Records drawn from a dataset
────────────────────────────────────────
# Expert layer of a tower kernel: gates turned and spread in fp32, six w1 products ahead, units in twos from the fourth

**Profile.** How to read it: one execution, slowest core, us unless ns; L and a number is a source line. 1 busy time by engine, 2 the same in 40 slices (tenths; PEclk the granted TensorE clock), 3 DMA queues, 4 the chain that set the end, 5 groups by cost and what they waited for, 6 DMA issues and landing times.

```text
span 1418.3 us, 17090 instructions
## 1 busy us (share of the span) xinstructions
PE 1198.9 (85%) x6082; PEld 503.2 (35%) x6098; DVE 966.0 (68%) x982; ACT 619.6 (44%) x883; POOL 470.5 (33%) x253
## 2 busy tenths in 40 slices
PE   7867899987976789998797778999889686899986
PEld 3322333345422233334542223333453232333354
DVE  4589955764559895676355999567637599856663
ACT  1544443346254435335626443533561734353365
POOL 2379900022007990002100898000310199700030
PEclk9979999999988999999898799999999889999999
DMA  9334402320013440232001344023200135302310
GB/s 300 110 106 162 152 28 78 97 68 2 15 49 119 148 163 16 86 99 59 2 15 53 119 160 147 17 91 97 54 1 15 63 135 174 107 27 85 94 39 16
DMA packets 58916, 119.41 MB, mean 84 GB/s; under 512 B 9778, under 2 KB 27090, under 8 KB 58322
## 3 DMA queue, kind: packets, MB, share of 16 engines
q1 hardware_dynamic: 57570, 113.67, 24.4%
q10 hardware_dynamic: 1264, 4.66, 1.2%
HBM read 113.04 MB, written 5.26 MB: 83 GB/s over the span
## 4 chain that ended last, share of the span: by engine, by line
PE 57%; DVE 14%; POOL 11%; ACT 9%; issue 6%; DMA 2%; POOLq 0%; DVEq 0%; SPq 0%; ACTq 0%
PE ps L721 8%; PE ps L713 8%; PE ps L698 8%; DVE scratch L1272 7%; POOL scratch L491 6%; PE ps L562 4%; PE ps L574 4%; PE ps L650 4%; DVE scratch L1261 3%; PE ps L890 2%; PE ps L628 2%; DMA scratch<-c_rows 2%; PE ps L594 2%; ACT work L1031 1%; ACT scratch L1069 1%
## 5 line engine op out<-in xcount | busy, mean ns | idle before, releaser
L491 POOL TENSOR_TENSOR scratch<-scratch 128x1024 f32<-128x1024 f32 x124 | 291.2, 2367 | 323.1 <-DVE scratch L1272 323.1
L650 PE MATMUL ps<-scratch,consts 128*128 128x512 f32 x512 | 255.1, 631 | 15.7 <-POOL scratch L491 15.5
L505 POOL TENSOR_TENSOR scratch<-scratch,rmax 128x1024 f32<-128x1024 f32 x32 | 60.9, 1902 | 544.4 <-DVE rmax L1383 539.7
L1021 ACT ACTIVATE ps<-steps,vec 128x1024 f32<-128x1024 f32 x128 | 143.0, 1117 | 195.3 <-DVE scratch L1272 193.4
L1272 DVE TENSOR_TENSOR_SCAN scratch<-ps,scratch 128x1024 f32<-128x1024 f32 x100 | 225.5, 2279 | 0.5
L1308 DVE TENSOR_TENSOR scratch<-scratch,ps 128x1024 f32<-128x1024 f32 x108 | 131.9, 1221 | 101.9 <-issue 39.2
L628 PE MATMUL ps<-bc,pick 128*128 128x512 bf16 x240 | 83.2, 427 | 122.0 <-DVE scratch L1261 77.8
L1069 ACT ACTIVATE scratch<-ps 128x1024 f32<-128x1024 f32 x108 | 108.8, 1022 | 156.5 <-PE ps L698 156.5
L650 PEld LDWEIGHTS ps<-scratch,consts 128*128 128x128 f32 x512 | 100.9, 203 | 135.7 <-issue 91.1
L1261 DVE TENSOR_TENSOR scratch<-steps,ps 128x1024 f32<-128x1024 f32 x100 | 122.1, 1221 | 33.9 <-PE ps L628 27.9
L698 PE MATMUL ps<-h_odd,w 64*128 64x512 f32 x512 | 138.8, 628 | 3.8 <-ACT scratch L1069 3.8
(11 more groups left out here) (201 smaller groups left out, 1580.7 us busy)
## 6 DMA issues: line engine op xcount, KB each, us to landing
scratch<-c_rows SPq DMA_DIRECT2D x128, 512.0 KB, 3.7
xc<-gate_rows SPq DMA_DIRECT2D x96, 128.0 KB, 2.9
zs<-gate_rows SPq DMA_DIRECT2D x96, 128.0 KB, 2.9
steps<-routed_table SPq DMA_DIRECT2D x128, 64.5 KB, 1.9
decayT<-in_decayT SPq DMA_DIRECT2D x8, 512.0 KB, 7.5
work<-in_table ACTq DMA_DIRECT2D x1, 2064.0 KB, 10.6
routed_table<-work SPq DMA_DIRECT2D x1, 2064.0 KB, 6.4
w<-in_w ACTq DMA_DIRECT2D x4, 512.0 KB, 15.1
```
────────────────────────────────────────
- [To do]: Copy out, from the data above, each line where the string "packets" is present.

- [Written solution]:
DMA packets 58916, 119.41 MB, mean 84 GB/s; under 512 B 9778, under 2 KB 27090, under 8 KB 58322
## 3 DMA queue, kind: packets, MB, share of 16 engines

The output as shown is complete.